*** Working data ***
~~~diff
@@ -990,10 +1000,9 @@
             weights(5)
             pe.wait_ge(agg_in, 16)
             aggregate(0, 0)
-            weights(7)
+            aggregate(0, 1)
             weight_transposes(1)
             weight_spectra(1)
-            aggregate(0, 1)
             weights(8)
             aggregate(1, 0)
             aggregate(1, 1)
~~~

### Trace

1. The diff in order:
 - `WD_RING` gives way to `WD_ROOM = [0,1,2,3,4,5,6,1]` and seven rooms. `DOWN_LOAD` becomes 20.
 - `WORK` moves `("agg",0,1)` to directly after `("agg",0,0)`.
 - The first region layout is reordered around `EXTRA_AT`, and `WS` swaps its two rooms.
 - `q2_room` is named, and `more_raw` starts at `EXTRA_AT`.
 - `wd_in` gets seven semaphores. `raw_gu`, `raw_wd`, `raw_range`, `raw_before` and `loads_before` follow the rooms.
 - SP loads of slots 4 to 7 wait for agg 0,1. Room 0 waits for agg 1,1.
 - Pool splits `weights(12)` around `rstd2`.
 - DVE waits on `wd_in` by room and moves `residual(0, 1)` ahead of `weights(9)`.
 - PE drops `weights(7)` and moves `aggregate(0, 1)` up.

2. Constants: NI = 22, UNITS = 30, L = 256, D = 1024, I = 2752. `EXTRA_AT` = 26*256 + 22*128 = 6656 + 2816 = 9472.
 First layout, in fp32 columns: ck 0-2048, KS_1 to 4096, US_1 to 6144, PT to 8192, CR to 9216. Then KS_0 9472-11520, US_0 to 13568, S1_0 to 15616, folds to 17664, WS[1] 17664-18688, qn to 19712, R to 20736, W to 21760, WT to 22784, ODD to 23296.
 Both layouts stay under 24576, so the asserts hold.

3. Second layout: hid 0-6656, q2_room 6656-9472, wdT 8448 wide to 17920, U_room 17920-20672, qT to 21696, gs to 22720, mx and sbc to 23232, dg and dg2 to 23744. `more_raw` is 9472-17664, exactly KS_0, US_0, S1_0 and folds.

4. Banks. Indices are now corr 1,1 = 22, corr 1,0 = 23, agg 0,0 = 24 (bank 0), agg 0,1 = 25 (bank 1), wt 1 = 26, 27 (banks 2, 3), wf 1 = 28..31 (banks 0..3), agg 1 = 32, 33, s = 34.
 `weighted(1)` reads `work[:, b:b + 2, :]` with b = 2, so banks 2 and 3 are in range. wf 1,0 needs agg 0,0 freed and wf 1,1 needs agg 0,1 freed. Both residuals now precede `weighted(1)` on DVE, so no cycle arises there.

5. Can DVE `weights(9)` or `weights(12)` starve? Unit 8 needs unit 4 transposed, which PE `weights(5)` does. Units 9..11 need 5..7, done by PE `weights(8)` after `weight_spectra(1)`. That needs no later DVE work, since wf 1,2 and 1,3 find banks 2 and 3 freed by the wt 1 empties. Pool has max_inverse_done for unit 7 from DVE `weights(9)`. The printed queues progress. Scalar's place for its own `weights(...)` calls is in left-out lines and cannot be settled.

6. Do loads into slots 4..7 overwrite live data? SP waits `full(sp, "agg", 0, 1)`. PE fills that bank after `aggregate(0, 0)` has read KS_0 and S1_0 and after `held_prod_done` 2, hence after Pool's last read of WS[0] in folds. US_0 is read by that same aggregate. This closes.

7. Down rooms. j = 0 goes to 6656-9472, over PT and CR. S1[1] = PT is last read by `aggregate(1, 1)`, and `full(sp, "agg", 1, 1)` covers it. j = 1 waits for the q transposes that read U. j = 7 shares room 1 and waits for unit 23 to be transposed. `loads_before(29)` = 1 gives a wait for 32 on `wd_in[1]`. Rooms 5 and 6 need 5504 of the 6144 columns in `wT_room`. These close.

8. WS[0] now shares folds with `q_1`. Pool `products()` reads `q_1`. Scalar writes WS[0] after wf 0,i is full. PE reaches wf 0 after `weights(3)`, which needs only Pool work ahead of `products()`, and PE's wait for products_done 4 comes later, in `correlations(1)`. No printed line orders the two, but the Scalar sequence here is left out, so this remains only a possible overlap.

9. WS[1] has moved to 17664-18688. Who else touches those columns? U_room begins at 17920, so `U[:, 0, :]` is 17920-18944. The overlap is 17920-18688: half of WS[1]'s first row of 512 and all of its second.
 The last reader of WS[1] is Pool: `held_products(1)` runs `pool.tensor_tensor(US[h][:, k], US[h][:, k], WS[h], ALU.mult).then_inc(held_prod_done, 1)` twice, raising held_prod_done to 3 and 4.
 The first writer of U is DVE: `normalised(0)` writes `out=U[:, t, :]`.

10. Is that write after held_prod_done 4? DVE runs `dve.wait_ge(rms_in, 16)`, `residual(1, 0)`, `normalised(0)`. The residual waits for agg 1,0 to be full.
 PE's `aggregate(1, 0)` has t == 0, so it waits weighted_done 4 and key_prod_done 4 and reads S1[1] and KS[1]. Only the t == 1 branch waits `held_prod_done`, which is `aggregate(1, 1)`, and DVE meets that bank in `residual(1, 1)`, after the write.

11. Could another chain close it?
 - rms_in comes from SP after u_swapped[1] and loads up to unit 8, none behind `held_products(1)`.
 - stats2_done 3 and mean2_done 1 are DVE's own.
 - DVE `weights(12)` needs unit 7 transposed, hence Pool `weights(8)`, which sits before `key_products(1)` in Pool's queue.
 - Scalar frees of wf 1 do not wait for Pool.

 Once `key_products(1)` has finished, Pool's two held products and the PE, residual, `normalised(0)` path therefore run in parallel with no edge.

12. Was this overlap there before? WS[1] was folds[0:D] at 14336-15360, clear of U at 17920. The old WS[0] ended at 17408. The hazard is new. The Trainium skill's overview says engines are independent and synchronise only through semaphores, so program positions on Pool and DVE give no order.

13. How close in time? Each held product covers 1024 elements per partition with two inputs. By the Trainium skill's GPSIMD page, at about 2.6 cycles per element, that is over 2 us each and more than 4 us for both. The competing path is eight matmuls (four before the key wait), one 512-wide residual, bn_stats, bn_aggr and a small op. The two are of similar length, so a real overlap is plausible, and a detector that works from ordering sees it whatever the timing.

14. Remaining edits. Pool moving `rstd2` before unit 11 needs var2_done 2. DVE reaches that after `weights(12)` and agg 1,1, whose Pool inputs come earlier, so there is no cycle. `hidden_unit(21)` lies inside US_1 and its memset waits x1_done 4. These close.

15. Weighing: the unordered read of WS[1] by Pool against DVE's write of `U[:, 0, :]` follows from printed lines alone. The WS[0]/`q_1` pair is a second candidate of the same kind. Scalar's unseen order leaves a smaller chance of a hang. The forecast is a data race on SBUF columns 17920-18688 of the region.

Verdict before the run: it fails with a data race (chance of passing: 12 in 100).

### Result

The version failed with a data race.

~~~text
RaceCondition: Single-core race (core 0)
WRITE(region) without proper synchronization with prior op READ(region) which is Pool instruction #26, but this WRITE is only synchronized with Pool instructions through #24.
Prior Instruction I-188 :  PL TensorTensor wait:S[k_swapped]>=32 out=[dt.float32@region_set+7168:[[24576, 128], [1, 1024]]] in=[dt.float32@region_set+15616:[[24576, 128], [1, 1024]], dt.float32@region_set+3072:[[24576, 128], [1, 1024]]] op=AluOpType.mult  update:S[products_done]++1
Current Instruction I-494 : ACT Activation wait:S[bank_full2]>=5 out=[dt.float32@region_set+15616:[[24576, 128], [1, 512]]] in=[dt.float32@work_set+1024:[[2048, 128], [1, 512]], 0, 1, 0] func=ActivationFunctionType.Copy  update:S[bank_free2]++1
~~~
*** End of Working data ***
*** Working data ***
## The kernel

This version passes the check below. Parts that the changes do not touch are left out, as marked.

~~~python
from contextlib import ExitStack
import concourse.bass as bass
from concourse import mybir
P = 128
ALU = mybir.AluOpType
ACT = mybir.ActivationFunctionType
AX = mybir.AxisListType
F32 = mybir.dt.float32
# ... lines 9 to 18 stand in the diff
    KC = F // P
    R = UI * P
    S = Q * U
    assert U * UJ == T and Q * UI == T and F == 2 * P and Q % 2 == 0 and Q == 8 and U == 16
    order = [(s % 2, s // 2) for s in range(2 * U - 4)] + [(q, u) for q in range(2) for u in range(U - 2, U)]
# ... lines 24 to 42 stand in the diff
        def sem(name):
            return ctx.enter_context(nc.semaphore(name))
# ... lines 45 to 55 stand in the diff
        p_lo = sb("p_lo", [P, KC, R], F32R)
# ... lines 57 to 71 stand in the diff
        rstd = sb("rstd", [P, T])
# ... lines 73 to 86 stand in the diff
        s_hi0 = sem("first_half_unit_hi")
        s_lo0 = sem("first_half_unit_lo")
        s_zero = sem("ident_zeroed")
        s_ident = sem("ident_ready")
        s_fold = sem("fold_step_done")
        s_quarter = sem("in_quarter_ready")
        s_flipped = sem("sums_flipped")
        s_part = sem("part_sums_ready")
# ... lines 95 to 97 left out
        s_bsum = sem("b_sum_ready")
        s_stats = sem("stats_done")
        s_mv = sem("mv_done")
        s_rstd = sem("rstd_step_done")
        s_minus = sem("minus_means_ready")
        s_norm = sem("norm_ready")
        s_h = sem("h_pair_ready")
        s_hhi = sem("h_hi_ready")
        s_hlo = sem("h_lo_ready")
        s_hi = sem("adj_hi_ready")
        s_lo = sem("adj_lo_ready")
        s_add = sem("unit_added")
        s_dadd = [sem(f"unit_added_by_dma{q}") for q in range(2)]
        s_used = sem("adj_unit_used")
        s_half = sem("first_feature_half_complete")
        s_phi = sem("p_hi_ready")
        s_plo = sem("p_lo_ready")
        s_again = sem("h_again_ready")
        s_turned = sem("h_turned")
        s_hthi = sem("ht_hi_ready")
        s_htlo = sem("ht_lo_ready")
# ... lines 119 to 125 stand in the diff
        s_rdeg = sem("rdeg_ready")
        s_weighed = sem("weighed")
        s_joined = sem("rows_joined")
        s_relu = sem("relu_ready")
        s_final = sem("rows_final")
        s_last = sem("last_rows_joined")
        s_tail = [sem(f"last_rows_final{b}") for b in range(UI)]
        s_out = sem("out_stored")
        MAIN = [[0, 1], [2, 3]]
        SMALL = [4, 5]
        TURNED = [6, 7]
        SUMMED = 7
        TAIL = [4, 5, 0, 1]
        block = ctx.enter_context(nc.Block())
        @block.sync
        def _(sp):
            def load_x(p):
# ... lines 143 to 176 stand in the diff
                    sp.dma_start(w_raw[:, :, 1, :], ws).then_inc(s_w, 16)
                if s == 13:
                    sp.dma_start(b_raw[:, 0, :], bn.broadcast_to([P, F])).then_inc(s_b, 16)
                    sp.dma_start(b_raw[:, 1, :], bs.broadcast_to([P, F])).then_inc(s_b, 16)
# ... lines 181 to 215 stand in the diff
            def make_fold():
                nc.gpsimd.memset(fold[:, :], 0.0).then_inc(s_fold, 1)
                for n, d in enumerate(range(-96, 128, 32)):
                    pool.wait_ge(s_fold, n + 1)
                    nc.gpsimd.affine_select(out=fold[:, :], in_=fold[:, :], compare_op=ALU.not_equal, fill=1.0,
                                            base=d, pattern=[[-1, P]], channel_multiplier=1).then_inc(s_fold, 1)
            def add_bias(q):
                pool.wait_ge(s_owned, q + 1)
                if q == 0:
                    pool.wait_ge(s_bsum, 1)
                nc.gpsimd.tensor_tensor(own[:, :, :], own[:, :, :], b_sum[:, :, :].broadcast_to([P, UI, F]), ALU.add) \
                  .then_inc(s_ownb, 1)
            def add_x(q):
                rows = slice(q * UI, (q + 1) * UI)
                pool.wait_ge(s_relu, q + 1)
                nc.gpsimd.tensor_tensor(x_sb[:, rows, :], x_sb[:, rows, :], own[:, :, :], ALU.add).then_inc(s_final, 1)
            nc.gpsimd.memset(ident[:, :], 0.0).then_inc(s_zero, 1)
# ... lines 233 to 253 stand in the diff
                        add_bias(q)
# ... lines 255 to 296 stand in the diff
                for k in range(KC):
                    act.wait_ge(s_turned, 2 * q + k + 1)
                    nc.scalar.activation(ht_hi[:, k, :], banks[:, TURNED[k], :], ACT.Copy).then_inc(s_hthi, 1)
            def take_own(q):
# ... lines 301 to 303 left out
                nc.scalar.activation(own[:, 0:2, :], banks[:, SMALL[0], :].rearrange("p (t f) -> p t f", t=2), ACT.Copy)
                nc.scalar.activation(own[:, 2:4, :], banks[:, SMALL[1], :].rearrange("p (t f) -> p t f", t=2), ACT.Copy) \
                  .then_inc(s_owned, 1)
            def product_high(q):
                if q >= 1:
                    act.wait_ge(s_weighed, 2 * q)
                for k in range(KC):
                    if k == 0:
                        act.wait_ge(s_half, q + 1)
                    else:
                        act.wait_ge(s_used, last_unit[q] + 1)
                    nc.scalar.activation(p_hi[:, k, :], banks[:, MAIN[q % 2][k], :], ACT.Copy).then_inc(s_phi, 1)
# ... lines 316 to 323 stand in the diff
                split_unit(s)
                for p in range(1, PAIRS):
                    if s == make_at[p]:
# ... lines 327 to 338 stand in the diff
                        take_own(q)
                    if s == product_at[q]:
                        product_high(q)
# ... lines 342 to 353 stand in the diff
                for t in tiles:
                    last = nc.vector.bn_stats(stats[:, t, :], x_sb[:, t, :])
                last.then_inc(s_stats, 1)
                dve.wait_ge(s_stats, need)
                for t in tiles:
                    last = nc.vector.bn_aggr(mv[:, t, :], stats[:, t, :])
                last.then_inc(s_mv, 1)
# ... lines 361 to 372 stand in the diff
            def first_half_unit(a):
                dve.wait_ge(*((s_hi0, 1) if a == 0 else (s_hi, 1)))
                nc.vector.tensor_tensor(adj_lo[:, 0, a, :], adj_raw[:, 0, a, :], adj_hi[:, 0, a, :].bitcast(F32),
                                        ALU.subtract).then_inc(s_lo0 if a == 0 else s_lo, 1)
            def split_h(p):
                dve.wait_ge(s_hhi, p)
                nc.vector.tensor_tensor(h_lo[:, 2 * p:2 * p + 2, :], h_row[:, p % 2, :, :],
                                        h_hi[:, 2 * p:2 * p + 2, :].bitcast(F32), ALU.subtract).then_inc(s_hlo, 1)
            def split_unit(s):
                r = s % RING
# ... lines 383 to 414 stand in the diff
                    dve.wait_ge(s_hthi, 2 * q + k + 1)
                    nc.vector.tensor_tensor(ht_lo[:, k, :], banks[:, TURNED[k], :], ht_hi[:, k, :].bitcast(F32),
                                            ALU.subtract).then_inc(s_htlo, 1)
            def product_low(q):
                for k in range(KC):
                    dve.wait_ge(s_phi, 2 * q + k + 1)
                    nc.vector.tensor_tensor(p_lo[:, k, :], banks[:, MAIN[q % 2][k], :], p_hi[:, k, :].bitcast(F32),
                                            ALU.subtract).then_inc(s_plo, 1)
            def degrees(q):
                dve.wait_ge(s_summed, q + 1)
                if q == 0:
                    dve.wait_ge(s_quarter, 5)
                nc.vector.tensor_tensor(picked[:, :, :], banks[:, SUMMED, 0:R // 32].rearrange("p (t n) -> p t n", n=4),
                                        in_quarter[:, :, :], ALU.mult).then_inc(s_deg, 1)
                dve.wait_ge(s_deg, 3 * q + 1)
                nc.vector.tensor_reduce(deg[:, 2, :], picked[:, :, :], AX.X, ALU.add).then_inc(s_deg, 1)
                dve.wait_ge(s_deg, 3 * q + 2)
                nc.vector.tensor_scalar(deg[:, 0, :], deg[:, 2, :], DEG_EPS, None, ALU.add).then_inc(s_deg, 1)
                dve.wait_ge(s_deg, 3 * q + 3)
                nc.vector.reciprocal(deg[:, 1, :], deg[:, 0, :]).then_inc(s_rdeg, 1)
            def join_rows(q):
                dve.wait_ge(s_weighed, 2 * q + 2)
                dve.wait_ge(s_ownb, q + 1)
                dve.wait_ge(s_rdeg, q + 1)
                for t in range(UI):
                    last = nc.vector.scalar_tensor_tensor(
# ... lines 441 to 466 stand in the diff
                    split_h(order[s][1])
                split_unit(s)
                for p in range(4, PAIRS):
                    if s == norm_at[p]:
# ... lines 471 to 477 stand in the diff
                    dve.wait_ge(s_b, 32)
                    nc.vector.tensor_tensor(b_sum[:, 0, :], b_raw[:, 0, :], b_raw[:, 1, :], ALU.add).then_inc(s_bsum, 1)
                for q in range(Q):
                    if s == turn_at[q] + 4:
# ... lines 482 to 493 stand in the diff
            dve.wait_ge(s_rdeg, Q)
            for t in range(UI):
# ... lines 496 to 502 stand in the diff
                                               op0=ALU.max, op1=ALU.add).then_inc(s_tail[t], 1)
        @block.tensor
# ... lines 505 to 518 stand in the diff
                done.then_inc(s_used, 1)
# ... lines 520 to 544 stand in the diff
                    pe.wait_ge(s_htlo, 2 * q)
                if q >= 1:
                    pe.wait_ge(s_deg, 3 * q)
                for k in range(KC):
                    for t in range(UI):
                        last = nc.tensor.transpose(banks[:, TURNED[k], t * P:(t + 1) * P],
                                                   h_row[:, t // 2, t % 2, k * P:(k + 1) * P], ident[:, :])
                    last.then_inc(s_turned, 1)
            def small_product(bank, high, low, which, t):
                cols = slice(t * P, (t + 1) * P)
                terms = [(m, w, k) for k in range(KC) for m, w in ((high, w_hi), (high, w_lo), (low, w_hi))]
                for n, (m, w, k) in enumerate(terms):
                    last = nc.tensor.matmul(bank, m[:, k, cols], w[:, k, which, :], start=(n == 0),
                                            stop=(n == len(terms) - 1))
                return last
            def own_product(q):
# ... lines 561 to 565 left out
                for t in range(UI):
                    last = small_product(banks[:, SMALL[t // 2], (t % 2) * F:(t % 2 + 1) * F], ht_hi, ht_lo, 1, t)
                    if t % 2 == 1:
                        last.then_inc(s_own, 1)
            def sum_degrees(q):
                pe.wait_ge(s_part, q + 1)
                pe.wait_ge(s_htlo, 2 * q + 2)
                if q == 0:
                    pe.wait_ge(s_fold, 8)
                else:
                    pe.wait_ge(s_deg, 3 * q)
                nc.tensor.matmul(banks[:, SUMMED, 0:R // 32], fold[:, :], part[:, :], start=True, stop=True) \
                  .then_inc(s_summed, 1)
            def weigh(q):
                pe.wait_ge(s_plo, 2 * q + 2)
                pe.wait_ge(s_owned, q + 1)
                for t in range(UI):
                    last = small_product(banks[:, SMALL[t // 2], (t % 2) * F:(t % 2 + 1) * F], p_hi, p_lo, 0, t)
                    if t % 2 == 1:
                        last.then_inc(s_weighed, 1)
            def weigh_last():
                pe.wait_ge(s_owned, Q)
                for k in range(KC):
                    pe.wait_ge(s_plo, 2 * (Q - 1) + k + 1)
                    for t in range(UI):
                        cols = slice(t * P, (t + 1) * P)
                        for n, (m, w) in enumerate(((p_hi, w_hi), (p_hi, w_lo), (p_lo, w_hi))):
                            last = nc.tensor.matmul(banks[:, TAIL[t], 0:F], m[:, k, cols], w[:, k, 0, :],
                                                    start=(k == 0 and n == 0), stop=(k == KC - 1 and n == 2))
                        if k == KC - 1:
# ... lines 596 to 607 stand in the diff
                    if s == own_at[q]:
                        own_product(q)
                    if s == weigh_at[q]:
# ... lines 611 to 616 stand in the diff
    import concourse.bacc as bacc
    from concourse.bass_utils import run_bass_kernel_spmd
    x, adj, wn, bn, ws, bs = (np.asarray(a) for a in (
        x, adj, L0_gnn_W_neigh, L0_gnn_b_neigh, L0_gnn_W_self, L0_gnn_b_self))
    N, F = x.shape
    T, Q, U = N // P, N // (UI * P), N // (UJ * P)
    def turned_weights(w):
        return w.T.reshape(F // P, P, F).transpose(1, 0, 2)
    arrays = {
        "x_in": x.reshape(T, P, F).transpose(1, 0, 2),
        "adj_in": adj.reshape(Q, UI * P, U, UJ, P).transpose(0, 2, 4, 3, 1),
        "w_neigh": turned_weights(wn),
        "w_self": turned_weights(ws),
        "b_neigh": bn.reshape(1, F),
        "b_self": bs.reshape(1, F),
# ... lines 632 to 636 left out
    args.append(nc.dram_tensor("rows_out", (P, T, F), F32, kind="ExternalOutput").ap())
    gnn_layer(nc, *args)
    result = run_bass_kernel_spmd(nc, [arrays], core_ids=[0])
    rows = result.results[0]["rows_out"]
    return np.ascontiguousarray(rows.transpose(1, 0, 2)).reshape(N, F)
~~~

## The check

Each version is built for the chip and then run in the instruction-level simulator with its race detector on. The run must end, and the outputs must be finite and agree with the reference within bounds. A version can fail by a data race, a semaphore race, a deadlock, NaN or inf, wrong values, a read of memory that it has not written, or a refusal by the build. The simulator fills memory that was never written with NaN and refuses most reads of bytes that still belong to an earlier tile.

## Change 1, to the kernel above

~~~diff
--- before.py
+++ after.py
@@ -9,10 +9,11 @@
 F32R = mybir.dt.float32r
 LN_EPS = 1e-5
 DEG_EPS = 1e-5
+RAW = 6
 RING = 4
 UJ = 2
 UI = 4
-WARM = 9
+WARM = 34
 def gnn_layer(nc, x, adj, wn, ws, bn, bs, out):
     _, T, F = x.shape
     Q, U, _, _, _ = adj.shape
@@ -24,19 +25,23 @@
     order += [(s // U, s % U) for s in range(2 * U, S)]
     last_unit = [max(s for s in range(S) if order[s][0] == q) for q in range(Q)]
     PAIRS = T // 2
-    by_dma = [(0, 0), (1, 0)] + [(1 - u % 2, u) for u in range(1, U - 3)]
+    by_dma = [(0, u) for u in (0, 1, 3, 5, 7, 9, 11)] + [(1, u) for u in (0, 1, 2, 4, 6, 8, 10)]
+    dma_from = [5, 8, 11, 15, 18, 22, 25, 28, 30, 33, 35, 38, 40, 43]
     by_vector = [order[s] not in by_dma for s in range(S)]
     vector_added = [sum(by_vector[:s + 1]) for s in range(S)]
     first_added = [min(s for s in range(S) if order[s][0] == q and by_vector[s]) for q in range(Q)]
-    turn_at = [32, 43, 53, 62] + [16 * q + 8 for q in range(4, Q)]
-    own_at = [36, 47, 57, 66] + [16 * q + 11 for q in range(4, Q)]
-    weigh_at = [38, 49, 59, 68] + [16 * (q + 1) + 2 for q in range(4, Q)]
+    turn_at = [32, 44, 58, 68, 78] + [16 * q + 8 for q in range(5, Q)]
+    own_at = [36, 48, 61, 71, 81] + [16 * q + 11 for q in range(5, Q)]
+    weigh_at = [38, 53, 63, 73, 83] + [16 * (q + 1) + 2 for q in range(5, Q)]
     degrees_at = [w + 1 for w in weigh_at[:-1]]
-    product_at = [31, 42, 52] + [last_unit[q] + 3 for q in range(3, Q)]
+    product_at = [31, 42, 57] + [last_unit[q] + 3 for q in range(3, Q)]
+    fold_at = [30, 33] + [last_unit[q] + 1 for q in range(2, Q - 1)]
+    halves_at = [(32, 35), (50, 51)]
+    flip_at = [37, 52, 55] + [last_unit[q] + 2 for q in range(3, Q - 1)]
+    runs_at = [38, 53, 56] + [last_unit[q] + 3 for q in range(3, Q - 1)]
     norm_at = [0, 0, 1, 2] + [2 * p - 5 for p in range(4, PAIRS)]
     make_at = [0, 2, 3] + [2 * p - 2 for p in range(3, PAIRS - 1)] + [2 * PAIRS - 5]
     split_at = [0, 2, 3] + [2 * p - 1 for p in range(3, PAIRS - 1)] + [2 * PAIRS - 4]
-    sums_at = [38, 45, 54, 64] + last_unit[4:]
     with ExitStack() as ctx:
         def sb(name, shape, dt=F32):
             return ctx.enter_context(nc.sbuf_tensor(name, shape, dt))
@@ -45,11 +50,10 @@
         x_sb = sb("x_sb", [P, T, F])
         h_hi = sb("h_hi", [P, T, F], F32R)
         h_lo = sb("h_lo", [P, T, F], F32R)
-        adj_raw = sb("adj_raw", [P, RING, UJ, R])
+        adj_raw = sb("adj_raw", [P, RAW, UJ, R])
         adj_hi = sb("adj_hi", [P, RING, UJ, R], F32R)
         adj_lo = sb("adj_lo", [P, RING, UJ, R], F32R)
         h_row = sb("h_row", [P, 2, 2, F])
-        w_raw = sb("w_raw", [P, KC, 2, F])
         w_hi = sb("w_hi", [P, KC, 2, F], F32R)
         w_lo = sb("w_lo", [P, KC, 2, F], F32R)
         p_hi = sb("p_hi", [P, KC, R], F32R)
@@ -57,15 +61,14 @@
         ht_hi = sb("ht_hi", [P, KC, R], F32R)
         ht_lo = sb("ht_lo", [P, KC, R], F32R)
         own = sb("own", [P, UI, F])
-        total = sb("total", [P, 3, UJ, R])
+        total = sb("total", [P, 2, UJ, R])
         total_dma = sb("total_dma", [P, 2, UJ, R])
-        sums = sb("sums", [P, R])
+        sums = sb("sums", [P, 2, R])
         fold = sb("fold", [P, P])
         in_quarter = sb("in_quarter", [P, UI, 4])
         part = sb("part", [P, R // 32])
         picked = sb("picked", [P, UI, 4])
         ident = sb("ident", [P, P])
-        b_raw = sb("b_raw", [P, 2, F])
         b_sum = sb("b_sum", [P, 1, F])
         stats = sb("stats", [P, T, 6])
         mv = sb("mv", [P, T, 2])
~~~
*** End of Working data ***
> _What you will do_
Find the word "around" in the entries above and gather every line that holds it.

> _Exercise solution_
 - The first region layout is reordered around `EXTRA_AT`, and `WS` swaps its two rooms.
 - Pool splits `weights(12)` around `rstd2`.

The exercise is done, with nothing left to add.